Start of EXTRACTED INFORMATION

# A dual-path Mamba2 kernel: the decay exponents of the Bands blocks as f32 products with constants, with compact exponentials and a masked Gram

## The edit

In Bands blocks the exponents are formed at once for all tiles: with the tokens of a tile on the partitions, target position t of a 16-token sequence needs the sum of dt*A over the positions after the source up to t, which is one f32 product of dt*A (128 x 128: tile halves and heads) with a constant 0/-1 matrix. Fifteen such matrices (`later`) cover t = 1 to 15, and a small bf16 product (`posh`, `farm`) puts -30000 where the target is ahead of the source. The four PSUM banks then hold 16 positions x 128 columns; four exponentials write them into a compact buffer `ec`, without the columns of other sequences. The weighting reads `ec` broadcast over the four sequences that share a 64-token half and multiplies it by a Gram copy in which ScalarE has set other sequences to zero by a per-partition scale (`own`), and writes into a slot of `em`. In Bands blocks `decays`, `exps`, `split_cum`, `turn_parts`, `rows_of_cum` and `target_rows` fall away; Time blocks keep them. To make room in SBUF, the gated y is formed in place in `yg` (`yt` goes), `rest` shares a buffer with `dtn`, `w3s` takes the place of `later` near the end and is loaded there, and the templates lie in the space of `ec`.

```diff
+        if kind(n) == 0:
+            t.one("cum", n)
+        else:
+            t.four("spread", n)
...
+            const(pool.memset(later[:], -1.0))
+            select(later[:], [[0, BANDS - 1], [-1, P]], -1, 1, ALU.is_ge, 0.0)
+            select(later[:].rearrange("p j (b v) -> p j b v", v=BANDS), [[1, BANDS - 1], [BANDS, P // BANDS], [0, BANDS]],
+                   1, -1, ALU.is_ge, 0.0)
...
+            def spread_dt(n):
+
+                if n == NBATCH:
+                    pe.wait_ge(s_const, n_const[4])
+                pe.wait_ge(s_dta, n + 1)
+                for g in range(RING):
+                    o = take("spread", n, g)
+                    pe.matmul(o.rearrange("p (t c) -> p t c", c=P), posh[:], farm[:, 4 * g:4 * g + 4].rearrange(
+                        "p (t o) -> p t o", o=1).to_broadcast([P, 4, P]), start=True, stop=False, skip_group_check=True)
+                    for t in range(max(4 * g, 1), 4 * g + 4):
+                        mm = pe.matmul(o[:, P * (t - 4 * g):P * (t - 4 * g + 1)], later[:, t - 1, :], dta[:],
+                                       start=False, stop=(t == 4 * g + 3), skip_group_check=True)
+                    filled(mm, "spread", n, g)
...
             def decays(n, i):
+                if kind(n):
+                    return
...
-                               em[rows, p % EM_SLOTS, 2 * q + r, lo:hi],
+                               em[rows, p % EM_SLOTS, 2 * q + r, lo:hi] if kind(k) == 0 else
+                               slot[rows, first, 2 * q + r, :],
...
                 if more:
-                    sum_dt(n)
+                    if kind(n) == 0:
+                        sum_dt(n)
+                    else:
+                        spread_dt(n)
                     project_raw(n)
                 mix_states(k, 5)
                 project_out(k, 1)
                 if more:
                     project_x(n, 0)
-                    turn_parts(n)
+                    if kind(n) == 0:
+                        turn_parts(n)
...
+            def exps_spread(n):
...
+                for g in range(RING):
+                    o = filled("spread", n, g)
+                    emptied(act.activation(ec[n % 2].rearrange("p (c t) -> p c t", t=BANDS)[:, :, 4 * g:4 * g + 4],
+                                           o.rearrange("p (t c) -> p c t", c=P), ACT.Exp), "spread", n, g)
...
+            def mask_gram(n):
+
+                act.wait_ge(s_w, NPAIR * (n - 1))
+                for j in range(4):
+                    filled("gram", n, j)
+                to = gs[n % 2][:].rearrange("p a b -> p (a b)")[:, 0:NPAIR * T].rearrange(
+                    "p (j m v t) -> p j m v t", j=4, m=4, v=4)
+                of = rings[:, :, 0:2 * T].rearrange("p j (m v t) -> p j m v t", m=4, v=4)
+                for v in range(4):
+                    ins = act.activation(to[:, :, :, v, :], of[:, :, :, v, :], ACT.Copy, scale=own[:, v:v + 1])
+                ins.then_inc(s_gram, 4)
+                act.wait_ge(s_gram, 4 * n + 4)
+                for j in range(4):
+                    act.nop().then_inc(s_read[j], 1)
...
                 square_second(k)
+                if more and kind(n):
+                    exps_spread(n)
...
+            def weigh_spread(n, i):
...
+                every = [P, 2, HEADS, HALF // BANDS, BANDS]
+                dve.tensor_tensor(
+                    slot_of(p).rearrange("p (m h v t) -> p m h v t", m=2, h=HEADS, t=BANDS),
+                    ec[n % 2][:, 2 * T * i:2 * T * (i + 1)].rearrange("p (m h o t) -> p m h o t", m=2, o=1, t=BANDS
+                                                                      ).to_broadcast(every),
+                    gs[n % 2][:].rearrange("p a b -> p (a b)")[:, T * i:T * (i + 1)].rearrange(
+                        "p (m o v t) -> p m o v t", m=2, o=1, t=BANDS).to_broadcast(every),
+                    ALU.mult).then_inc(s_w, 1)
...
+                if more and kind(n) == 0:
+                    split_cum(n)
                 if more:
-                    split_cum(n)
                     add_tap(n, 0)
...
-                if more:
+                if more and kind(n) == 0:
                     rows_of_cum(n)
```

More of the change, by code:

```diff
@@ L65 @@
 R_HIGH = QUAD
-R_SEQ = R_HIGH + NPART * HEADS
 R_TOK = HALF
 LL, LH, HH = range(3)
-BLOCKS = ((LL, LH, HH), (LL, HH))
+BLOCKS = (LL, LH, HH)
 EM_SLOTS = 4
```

End of EXTRACTED INFORMATION

Copy the whole listing once more, exactly.

> SOLVED PROBLEM
# A dual-path Mamba2 kernel: the decay exponents of the Bands blocks as f32 products with constants, with compact exponentials and a masked Gram

## The edit

In Bands blocks the exponents are formed at once for all tiles: with the tokens of a tile on the partitions, target position t of a 16-token sequence needs the sum of dt*A over the positions after the source up to t, which is one f32 product of dt*A (128 x 128: tile halves and heads) with a constant 0/-1 matrix. Fifteen such matrices (`later`) cover t = 1 to 15, and a small bf16 product (`posh`, `farm`) puts -30000 where the target is ahead of the source. The four PSUM banks then hold 16 positions x 128 columns; four exponentials write them into a compact buffer `ec`, without the columns of other sequences. The weighting reads `ec` broadcast over the four sequences that share a 64-token half and multiplies it by a Gram copy in which ScalarE has set other sequences to zero by a per-partition scale (`own`), and writes into a slot of `em`. In Bands blocks `decays`, `exps`, `split_cum`, `turn_parts`, `rows_of_cum` and `target_rows` fall away; Time blocks keep them. To make room in SBUF, the gated y is formed in place in `yg` (`yt` goes), `rest` shares a buffer with `dtn`, `w3s` takes the place of `later` near the end and is loaded there, and the templates lie in the space of `ec`.

```diff
+        if kind(n) == 0:
+            t.one("cum", n)
+        else:
+            t.four("spread", n)
...
+            const(pool.memset(later[:], -1.0))
+            select(later[:], [[0, BANDS - 1], [-1, P]], -1, 1, ALU.is_ge, 0.0)
+            select(later[:].rearrange("p j (b v) -> p j b v", v=BANDS), [[1, BANDS - 1], [BANDS, P // BANDS], [0, BANDS]],
+                   1, -1, ALU.is_ge, 0.0)
...
+            def spread_dt(n):
+
+                if n == NBATCH:
+                    pe.wait_ge(s_const, n_const[4])
+                pe.wait_ge(s_dta, n + 1)
+                for g in range(RING):
+                    o = take("spread", n, g)
+                    pe.matmul(o.rearrange("p (t c) -> p t c", c=P), posh[:], farm[:, 4 * g:4 * g + 4].rearrange(
+                        "p (t o) -> p t o", o=1).to_broadcast([P, 4, P]), start=True, stop=False, skip_group_check=True)
+                    for t in range(max(4 * g, 1), 4 * g + 4):
+                        mm = pe.matmul(o[:, P * (t - 4 * g):P * (t - 4 * g + 1)], later[:, t - 1, :], dta[:],
+                                       start=False, stop=(t == 4 * g + 3), skip_group_check=True)
+                    filled(mm, "spread", n, g)
...
             def decays(n, i):
+                if kind(n):
+                    return
...
-                               em[rows, p % EM_SLOTS, 2 * q + r, lo:hi],
+                               em[rows, p % EM_SLOTS, 2 * q + r, lo:hi] if kind(k) == 0 else
+                               slot[rows, first, 2 * q + r, :],
...
                 if more:
-                    sum_dt(n)
+                    if kind(n) == 0:
+                        sum_dt(n)
+                    else:
+                        spread_dt(n)
                     project_raw(n)
                 mix_states(k, 5)
                 project_out(k, 1)
                 if more:
                     project_x(n, 0)
-                    turn_parts(n)
+                    if kind(n) == 0:
+                        turn_parts(n)
...
+            def exps_spread(n):
...
+                for g in range(RING):
+                    o = filled("spread", n, g)
+                    emptied(act.activation(ec[n % 2].rearrange("p (c t) -> p c t", t=BANDS)[:, :, 4 * g:4 * g + 4],
+                                           o.rearrange("p (t c) -> p c t", c=P), ACT.Exp), "spread", n, g)
...
+            def mask_gram(n):
+
+                act.wait_ge(s_w, NPAIR * (n - 1))
+                for j in range(4):
+                    filled("gram", n, j)
+                to = gs[n % 2][:].rearrange("p a b -> p (a b)")[:, 0:NPAIR * T].rearrange(
+                    "p (j m v t) -> p j m v t", j=4, m=4, v=4)
+                of = rings[:, :, 0:2 * T].rearrange("p j (m v t) -> p j m v t", m=4, v=4)
+                for v in range(4):
+                    ins = act.activation(to[:, :, :, v, :], of[:, :, :, v, :], ACT.Copy, scale=own[:, v:v + 1])
+                ins.then_inc(s_gram, 4)
+                act.wait_ge(s_gram, 4 * n + 4)
+                for j in range(4):
+                    act.nop().then_inc(s_read[j], 1)
...
                 square_second(k)
+                if more and kind(n):
+                    exps_spread(n)
...
+            def weigh_spread(n, i):
...
+                every = [P, 2, HEADS, HALF // BANDS, BANDS]
+                dve.tensor_tensor(
+                    slot_of(p).rearrange("p (m h v t) -> p m h v t", m=2, h=HEADS, t=BANDS),
+                    ec[n % 2][:, 2 * T * i:2 * T * (i + 1)].rearrange("p (m h o t) -> p m h o t", m=2, o=1, t=BANDS
+                                                                      ).to_broadcast(every),
+                    gs[n % 2][:].rearrange("p a b -> p (a b)")[:, T * i:T * (i + 1)].rearrange(
+                        "p (m o v t) -> p m o v t", m=2, o=1, t=BANDS).to_broadcast(every),
+                    ALU.mult).then_inc(s_w, 1)
...
+                if more and kind(n) == 0:
+                    split_cum(n)
                 if more:
-                    split_cum(n)
                     add_tap(n, 0)
...
-                if more:
+                if more and kind(n) == 0:
                     rows_of_cum(n)
```

More of the change, by code:

```diff
@@ L65 @@
 R_HIGH = QUAD
-R_SEQ = R_HIGH + NPART * HEADS
 R_TOK = HALF
 LL, LH, HH = range(3)
-BLOCKS = ((LL, LH, HH), (LL, HH))
+BLOCKS = (LL, LH, HH)
 EM_SLOTS = 4
```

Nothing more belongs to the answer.